“Diversity is not disease; the anomalous is not the pathological.”(Georges Canguilhem, 2007, 96)
There are often statements on Chinese SNS like “health is the basis of beauty” and the existence of so-called health standards (including height, weight, psychology), but I think this is too arrogant. The standard of health is fluid. Modern medicine’s delineation of the standard of disease is based on an average standard value. In The normal and the pathological, Georges Canguilhem uses the example of amputation to illustrate the importance of this definition. A person who has lost an arm can hardly be said to be healthy from the point of view of other people, because he differs greatly from them in physical characteristics. However, from the point of view of the living organism itself, although at the beginning the amputated subject is unable to adapt to his surroundings, after a period of adaptation he is able to form an adaptive relationship with his environment, and in this sense the amputated individual is still abnormal, but never pathological.
However, the inconvenience of being “unhealthy/abnormal” cannot be denied.
Another Angle
As Michel Foucault mentioned in Madness and Civilization, it is not because we first focused on diseases of the brain and nervous system that we invented the concept of madness; rather, we first established the concept of madness as opposed to reason, constructing madness as an event opposed to reason, and then looking for physiological evidence of madness, i.e., damage to the nervous system and the brain.
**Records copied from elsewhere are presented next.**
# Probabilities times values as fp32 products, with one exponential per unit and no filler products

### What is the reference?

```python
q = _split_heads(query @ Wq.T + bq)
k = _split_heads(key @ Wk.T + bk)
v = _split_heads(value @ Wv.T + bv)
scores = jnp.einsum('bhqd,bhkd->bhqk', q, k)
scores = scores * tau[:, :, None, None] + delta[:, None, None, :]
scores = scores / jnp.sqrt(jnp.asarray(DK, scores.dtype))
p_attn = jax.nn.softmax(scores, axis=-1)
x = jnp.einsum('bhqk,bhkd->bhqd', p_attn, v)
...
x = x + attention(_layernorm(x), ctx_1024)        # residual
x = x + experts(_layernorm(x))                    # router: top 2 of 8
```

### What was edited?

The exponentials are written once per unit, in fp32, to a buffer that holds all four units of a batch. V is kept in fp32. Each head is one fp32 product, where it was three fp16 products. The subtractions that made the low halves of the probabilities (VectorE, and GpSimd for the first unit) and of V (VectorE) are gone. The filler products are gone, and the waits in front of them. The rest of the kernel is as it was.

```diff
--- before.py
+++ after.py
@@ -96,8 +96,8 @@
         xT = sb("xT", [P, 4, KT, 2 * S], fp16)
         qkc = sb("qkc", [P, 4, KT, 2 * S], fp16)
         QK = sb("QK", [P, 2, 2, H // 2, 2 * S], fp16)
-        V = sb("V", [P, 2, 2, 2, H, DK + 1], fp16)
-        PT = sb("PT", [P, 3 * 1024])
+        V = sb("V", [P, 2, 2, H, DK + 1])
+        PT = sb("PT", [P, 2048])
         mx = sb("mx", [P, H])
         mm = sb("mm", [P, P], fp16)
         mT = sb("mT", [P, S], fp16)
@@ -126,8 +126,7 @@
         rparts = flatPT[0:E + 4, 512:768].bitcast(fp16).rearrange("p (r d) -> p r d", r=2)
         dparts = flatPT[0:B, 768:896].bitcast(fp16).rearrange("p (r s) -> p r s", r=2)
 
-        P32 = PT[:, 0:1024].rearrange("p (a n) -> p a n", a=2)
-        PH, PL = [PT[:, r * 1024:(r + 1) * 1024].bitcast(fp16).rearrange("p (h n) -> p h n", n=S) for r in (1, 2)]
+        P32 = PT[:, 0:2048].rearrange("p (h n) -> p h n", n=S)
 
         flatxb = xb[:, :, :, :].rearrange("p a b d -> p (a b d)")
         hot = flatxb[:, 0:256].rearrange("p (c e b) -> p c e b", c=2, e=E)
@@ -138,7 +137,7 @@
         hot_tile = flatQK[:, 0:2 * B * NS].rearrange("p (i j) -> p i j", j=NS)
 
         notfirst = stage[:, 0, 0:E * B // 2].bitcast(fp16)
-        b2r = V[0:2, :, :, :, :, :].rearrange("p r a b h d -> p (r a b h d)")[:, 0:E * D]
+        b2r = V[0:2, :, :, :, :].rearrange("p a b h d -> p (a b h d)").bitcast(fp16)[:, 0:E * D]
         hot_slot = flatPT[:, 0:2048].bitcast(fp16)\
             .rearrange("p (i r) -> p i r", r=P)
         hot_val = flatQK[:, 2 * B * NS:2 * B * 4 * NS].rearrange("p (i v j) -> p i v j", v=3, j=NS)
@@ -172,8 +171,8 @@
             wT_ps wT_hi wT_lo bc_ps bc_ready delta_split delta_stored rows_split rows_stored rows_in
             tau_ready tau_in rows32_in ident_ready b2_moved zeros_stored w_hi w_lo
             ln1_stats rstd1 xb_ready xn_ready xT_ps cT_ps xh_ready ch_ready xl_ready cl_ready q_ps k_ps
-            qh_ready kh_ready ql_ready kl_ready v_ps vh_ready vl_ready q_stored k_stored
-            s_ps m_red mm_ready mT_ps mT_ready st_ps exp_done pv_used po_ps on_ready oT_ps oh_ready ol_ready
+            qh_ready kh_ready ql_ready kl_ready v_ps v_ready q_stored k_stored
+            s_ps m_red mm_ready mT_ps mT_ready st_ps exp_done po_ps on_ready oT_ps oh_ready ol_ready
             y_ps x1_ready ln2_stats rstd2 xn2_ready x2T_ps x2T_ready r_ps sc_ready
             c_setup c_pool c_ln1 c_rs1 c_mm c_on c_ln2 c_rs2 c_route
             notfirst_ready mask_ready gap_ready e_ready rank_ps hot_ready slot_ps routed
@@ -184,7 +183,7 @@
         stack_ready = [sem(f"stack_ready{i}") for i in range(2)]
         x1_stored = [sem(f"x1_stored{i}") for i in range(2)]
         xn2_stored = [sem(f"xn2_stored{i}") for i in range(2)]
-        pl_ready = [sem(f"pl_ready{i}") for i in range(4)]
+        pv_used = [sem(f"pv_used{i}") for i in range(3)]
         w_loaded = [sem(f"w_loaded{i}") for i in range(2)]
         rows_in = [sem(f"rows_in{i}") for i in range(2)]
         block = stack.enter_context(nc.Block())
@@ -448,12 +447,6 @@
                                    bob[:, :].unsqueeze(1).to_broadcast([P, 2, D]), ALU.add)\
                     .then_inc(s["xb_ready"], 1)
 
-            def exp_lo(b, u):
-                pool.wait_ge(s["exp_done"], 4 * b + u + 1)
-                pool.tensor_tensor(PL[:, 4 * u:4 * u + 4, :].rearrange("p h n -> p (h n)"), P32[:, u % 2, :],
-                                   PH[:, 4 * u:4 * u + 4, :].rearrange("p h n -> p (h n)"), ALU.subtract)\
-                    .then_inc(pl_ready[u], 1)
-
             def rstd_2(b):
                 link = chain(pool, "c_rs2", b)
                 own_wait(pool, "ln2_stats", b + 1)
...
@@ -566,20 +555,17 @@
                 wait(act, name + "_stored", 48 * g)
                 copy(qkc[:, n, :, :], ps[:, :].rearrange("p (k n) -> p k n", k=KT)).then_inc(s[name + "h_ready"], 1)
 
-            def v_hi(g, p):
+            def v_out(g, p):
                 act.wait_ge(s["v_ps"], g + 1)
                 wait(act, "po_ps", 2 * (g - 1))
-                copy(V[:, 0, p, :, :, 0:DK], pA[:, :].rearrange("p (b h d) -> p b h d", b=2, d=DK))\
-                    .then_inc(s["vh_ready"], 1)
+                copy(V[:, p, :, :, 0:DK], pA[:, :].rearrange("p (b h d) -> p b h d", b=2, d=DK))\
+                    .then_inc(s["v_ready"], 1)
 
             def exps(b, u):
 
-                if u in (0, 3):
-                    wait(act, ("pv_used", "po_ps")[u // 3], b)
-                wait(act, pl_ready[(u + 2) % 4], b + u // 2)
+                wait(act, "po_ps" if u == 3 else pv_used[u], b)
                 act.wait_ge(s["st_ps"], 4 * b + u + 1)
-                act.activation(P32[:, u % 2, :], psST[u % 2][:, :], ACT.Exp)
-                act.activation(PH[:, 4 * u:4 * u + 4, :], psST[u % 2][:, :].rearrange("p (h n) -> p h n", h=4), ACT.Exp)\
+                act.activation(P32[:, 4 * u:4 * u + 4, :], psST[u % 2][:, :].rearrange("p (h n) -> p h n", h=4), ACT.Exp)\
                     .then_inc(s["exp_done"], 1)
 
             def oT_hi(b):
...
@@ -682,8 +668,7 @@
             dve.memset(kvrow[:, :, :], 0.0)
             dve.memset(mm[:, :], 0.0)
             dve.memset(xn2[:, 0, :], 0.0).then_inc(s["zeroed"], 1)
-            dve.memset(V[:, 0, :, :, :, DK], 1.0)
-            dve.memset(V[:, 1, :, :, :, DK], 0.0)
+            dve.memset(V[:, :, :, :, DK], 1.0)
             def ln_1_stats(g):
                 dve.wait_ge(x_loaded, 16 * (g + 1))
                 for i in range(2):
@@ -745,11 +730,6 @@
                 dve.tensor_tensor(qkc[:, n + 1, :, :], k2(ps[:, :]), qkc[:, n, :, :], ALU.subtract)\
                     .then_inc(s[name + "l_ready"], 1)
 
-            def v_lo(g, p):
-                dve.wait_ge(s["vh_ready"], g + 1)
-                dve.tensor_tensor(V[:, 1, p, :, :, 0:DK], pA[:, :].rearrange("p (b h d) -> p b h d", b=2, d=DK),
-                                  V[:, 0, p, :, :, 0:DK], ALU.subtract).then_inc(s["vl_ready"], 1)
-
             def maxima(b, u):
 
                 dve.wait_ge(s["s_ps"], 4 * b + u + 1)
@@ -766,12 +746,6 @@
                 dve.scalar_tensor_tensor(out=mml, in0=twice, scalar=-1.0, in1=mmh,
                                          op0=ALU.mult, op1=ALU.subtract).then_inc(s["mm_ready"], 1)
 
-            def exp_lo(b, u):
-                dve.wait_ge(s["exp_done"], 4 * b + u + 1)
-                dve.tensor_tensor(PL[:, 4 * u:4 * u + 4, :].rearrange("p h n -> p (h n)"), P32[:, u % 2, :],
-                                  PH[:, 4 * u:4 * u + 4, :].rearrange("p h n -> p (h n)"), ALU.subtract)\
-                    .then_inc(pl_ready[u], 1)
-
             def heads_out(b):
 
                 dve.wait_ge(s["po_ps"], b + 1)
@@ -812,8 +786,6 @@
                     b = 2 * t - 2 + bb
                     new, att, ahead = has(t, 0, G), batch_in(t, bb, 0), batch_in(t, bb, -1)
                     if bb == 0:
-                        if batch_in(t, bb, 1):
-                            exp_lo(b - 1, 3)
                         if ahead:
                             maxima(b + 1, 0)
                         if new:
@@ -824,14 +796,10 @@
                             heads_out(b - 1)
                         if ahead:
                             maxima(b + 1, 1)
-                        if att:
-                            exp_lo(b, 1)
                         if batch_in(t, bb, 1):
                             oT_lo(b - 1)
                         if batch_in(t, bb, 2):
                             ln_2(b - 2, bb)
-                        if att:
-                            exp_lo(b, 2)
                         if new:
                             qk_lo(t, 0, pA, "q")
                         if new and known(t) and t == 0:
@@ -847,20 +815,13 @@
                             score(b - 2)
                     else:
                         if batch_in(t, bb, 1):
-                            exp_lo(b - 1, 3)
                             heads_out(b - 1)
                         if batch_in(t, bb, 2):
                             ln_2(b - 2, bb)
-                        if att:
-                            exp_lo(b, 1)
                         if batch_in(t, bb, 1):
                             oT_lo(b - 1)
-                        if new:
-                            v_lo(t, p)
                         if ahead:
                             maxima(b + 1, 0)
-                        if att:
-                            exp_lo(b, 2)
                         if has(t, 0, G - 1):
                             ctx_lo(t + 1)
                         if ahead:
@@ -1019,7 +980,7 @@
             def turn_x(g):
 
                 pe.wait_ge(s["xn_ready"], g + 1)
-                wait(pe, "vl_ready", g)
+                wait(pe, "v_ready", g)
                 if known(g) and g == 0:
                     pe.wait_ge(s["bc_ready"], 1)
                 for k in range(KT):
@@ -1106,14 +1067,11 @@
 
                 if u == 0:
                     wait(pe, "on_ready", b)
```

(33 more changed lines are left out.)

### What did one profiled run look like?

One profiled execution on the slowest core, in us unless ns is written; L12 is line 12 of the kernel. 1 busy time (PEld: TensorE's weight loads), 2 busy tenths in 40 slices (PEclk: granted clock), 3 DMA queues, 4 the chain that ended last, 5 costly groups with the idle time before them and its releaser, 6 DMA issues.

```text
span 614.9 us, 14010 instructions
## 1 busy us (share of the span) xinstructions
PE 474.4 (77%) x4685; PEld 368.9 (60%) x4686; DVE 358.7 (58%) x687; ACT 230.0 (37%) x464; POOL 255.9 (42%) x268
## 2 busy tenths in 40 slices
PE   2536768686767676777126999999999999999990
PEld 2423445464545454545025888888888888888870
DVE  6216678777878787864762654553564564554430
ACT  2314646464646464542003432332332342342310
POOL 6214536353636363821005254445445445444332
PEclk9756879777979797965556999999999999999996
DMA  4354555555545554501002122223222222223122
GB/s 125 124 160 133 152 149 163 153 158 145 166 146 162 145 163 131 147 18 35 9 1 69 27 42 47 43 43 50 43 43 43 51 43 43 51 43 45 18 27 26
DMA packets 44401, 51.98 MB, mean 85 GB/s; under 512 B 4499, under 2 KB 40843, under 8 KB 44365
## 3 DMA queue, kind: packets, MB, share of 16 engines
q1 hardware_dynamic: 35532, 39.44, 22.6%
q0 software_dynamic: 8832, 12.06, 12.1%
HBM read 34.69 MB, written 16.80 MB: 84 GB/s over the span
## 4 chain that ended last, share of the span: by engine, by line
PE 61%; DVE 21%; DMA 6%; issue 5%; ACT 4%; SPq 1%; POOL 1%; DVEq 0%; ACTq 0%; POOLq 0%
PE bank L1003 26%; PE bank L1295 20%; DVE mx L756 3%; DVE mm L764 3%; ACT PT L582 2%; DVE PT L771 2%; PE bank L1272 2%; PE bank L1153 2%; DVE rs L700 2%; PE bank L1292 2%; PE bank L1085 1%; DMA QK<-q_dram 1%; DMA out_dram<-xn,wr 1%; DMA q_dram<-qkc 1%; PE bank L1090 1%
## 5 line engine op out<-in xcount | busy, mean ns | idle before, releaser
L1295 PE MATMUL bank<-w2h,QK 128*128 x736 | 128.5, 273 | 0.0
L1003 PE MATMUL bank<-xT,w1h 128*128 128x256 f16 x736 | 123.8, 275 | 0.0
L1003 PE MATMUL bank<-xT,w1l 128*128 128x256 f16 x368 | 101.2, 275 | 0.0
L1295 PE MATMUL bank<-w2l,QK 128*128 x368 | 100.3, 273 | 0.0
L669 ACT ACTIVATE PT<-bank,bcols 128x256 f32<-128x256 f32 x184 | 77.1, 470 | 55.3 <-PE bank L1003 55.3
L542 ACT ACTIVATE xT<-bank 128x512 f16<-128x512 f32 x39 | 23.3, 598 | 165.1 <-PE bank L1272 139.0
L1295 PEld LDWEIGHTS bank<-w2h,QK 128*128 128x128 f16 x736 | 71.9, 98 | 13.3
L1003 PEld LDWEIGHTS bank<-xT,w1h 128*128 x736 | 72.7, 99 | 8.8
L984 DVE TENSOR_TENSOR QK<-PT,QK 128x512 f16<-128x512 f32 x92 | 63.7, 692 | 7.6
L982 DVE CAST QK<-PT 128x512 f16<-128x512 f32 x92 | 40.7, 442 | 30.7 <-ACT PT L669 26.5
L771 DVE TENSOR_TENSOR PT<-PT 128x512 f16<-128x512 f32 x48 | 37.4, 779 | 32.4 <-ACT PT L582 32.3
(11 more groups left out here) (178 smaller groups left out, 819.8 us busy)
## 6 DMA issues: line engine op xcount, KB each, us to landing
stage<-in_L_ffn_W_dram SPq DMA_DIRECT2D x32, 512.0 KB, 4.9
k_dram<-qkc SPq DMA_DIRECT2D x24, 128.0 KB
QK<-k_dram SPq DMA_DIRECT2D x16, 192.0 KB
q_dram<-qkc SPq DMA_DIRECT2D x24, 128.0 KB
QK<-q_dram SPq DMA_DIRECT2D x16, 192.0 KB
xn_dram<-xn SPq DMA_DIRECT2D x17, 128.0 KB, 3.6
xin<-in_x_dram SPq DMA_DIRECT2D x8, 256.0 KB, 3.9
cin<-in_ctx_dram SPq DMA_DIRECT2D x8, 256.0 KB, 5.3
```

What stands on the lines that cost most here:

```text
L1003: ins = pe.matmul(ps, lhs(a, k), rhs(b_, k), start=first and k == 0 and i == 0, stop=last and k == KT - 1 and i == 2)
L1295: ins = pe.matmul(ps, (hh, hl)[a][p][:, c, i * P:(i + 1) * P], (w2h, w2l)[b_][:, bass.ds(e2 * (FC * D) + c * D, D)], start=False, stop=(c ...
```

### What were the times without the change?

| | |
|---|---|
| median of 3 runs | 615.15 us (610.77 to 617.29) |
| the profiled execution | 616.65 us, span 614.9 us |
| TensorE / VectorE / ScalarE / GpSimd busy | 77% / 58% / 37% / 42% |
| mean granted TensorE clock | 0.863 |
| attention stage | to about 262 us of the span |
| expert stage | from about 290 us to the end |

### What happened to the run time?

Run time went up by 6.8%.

This approach, precisely, is contrary to the history of modern scientific development. Thus, we can understand that the modern invention of insanity was not motivated by purely medical and physiological purposes, but from the very beginning by political and social purposes, i.e., the exclusion of an impossible scope of governance, which was defined as insanity.
Insanity became an ungovernable subject, as distinguished from those modern subjects who are sane and fit to govern, and ultimately, for these ungovernable subjects, the specific approach was to establish mental hospitals (sanatoriums), thus isolating them so that their presence would not jeopardize the functioning and governance of normal society.
Unlike Canguilhem, Foucault, from the beginning, thinks of pathology on a social and political level, rather than on the level of individual health. Whereas Canguilhem’s pathology is thought of in terms of the relationship between individual lives and their surroundings, Foucault thinks of normality and pathology not in terms of the normality and pathology of the individual organism, but in terms of the normality and pathology of society as a whole and in terms of its structure.